En primavera, cuando decidí escribir, lo primero que hice fue hacer una lista. Así era yo, metódica, disciplinada; yo iba a convertirme en una escritora coherente. Eso me repetía a mí misma cuando empecé a amontonar libros que debía leer, a llenar documentos de Word con enlaces a bibliografías y tutoriales de YouTube sobre cómo escribir. Esto ocurría en primavera y para julio, con un calor sofocante, me di cuenta de que estaba bloqueada.
—A ti lo que te pasa es que tienes parálisis por análisis —me dijo mi amigo Enrique.
Enrique era lo contrario a mí. Se dejaba llevar por el instinto y no por la racionalidad.
—Además tu lista, perdona que te diga, te has hecho un canon que ni Bloom. Mucho escritor occidental, varón, blanco. Mucho clásico griego y algo nórdico. Es un tostón.

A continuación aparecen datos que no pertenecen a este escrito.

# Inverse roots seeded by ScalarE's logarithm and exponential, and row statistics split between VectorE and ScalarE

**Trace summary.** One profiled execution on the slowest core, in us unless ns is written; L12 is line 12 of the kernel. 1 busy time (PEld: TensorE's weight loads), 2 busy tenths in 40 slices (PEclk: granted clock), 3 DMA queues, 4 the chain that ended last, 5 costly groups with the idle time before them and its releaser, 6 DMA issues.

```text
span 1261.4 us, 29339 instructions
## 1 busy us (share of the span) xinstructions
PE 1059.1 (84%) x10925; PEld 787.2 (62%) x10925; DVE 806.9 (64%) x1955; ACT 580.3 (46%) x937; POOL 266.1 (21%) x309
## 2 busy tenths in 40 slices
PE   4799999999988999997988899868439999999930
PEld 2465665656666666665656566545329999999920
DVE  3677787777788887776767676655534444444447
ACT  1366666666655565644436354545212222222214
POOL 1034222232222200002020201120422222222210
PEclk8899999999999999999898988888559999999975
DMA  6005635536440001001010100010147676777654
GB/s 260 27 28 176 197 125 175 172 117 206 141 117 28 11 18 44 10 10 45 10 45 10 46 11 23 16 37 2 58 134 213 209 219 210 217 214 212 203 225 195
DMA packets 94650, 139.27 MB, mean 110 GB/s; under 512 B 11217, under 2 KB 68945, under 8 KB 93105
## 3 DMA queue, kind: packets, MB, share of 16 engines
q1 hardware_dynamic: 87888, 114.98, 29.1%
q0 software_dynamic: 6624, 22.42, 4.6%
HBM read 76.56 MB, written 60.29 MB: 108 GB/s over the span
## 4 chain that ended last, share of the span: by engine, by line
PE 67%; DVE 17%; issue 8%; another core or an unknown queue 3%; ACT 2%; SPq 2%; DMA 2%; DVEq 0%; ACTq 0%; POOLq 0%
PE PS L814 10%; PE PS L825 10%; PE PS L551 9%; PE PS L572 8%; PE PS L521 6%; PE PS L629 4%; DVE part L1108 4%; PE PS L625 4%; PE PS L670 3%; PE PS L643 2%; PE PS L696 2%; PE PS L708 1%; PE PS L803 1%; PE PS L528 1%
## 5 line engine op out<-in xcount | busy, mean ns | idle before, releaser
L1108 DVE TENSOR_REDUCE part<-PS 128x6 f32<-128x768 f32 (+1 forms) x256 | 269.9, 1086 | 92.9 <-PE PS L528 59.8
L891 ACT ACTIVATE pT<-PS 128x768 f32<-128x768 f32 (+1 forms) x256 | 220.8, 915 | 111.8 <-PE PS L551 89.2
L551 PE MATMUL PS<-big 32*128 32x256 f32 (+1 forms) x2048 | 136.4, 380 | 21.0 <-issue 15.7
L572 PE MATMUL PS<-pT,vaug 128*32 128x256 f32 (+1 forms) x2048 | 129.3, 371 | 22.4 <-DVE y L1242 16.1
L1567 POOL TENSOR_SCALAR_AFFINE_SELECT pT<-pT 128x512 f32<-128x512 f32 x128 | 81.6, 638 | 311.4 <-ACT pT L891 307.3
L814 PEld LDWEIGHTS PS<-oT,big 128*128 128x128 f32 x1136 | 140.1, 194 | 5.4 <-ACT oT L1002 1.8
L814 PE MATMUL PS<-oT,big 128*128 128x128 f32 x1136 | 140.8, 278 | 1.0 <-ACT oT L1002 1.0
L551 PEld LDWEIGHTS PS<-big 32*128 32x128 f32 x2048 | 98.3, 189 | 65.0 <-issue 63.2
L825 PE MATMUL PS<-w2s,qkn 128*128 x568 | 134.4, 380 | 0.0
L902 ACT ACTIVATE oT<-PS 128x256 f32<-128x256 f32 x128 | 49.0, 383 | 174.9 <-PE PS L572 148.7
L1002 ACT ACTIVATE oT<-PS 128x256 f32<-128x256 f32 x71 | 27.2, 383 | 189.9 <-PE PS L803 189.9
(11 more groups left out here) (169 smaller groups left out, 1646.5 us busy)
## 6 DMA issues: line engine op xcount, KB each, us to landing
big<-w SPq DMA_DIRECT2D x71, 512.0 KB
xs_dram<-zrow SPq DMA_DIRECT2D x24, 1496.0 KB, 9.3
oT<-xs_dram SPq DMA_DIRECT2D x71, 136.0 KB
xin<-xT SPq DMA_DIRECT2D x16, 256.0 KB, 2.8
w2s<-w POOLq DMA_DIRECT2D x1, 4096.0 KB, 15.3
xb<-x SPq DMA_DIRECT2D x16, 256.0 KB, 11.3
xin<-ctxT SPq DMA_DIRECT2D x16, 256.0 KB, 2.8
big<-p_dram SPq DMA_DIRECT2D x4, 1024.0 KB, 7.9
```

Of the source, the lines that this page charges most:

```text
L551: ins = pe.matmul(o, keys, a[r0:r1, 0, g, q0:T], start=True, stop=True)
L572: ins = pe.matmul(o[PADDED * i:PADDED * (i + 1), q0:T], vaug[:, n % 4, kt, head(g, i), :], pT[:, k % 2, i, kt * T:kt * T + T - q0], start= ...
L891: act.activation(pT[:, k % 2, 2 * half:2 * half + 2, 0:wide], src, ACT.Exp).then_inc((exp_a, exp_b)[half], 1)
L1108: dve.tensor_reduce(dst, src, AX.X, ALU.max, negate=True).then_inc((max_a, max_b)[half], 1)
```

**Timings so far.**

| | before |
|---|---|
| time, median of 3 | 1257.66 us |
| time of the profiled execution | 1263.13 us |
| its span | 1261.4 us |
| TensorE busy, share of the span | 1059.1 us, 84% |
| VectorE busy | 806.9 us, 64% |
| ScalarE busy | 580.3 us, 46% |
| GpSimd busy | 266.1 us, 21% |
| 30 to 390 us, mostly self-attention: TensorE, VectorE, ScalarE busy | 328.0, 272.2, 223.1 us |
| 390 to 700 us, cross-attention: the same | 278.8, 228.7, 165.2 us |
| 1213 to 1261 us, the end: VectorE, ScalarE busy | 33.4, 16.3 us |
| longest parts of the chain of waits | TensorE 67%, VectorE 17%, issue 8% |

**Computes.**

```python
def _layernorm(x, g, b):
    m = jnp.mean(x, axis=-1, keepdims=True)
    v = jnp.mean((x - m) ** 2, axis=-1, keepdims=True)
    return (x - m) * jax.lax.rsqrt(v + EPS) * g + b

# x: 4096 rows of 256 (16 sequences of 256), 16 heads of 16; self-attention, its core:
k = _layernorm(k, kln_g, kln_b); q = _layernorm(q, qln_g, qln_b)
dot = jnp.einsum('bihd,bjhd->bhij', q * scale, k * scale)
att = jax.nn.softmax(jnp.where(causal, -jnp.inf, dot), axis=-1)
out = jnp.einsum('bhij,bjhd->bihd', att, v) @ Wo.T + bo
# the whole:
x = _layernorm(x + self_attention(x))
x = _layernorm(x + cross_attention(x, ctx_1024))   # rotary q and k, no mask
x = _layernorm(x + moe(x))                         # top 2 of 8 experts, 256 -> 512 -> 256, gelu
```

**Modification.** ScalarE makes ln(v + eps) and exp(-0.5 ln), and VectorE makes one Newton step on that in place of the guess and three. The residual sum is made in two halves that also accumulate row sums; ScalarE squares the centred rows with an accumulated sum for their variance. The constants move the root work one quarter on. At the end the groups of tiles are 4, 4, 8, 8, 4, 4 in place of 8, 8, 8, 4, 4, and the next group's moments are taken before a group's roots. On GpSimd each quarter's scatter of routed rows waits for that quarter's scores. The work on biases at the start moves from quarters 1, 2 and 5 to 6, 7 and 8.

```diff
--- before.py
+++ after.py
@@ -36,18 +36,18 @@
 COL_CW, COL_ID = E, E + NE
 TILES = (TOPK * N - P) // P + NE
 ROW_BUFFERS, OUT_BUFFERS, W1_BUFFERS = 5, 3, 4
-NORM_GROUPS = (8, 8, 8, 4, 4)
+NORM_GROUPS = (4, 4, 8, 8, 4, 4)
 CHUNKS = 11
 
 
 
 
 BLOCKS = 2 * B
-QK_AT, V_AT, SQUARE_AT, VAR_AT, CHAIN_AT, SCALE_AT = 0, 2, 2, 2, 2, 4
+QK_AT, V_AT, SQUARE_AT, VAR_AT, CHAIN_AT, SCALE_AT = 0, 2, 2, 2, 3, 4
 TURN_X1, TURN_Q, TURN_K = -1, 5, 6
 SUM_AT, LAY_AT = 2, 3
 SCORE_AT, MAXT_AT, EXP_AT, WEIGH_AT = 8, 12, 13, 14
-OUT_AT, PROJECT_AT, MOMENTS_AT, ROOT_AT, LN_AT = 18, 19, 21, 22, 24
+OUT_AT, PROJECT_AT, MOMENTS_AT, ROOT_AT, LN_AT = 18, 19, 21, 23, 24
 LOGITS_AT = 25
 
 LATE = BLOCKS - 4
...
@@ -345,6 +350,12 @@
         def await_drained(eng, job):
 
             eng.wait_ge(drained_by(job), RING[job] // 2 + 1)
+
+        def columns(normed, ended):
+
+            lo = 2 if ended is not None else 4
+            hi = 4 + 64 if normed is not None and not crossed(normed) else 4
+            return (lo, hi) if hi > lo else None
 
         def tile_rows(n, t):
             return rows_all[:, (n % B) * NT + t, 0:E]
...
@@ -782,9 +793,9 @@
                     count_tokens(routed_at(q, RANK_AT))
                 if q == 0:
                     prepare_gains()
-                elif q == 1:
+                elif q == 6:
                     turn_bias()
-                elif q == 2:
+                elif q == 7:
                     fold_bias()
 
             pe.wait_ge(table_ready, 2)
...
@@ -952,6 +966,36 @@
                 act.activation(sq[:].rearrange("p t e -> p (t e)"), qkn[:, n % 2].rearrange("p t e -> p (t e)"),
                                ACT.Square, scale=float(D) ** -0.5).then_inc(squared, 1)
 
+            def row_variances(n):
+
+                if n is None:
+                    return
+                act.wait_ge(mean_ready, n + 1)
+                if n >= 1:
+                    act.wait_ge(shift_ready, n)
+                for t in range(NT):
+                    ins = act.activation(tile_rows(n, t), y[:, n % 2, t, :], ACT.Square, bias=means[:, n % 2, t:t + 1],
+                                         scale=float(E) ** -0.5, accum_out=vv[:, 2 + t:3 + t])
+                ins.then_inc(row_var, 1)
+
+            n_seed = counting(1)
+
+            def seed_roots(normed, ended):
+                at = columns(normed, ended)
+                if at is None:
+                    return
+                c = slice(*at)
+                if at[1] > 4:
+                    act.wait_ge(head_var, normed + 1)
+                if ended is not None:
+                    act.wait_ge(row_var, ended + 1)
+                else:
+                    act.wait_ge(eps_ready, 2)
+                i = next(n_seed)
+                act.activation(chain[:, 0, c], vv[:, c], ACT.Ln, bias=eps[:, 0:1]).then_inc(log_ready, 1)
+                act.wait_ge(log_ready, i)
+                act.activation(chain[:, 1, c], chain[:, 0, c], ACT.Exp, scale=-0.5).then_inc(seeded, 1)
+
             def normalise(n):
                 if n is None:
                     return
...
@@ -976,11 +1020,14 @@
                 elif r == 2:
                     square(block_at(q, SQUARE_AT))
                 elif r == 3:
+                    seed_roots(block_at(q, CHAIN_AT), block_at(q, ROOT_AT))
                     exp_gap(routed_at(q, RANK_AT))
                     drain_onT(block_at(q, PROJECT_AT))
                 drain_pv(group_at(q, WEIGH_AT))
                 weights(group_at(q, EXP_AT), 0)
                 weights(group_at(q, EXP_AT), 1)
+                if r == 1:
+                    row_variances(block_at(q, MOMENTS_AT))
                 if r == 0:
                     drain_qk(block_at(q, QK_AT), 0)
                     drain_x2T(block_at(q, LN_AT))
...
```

—Perdona, pero he incluido también La vegetariana de Han Kang.
No lo convencí, no me convenció. Hice una nueva lista esta vez de escritoras africanas, latinoamericanas y asiáticas. Estábamos ya en diciembre y seguía bloqueada.
Un sábado por la mañana escuché en la radio una entrevista a Chuck Palahniuk. En ella habló de su maestro Tom Spanbauer y su método de enseñanza, y sobre todo, habló de Amy Hempel. Aquello me interesó e hice una lista de libros de los tres autores y, lo más gracioso, empecé a leerlos. Spanbauer decía que todo lo que escribimos debía brotar de la propia experiencia y que él, en clase, la única obra que analizaba con los alumnos era En el cementerio donde Al Jonson está enterrado de Amy Hempel. En febrero mi tiempo libre estaba exclusivamente dedicado a releer ese relato y a plantearme cómo podía yo aplicar mi experiencia a escribir algo decente.
—Si te pasas el día haciendo listas, si no haces más que leer En el cementerio donde Al Jolson está enterrado, no vas a tener experiencias de vida sobre la que escribir —me dijo Enrique.
Es verdad, pero también es cierto que mi forma de vida es esa: obsesiva, estructurada, basada en datos. Mi afán de control y perfección es mi peor enemigo, lo sé, pero no puedo hacer nada, no puedo cambiar. En el fondo, me siento atrapada y ahora, de nuevo en abril, pero del año siguiente, veo que mis ganas de escribir no se deben tanto a que quiero ser escritora, sino a la necesidad encontrar una vía de escape, de vivir las vidas de mis personajes ya que no puedo vivir la mía propia. Se lo conté a Enrique.
—Ah, por fin has descubierto que todos los humanos somos imperfectos, tú incluida.
Como siempre, Enrique llevaba razón. Me propuse que esta vez no iba a hacer ninguna lista de mis defectos, sino que iba a escribir sobre ellos. Empezaría una historia sobre mi incapacidad de escribir. La primera frase diría: “En primavera cuando decidí escribir, lo primero que hice fue hacer una lista”.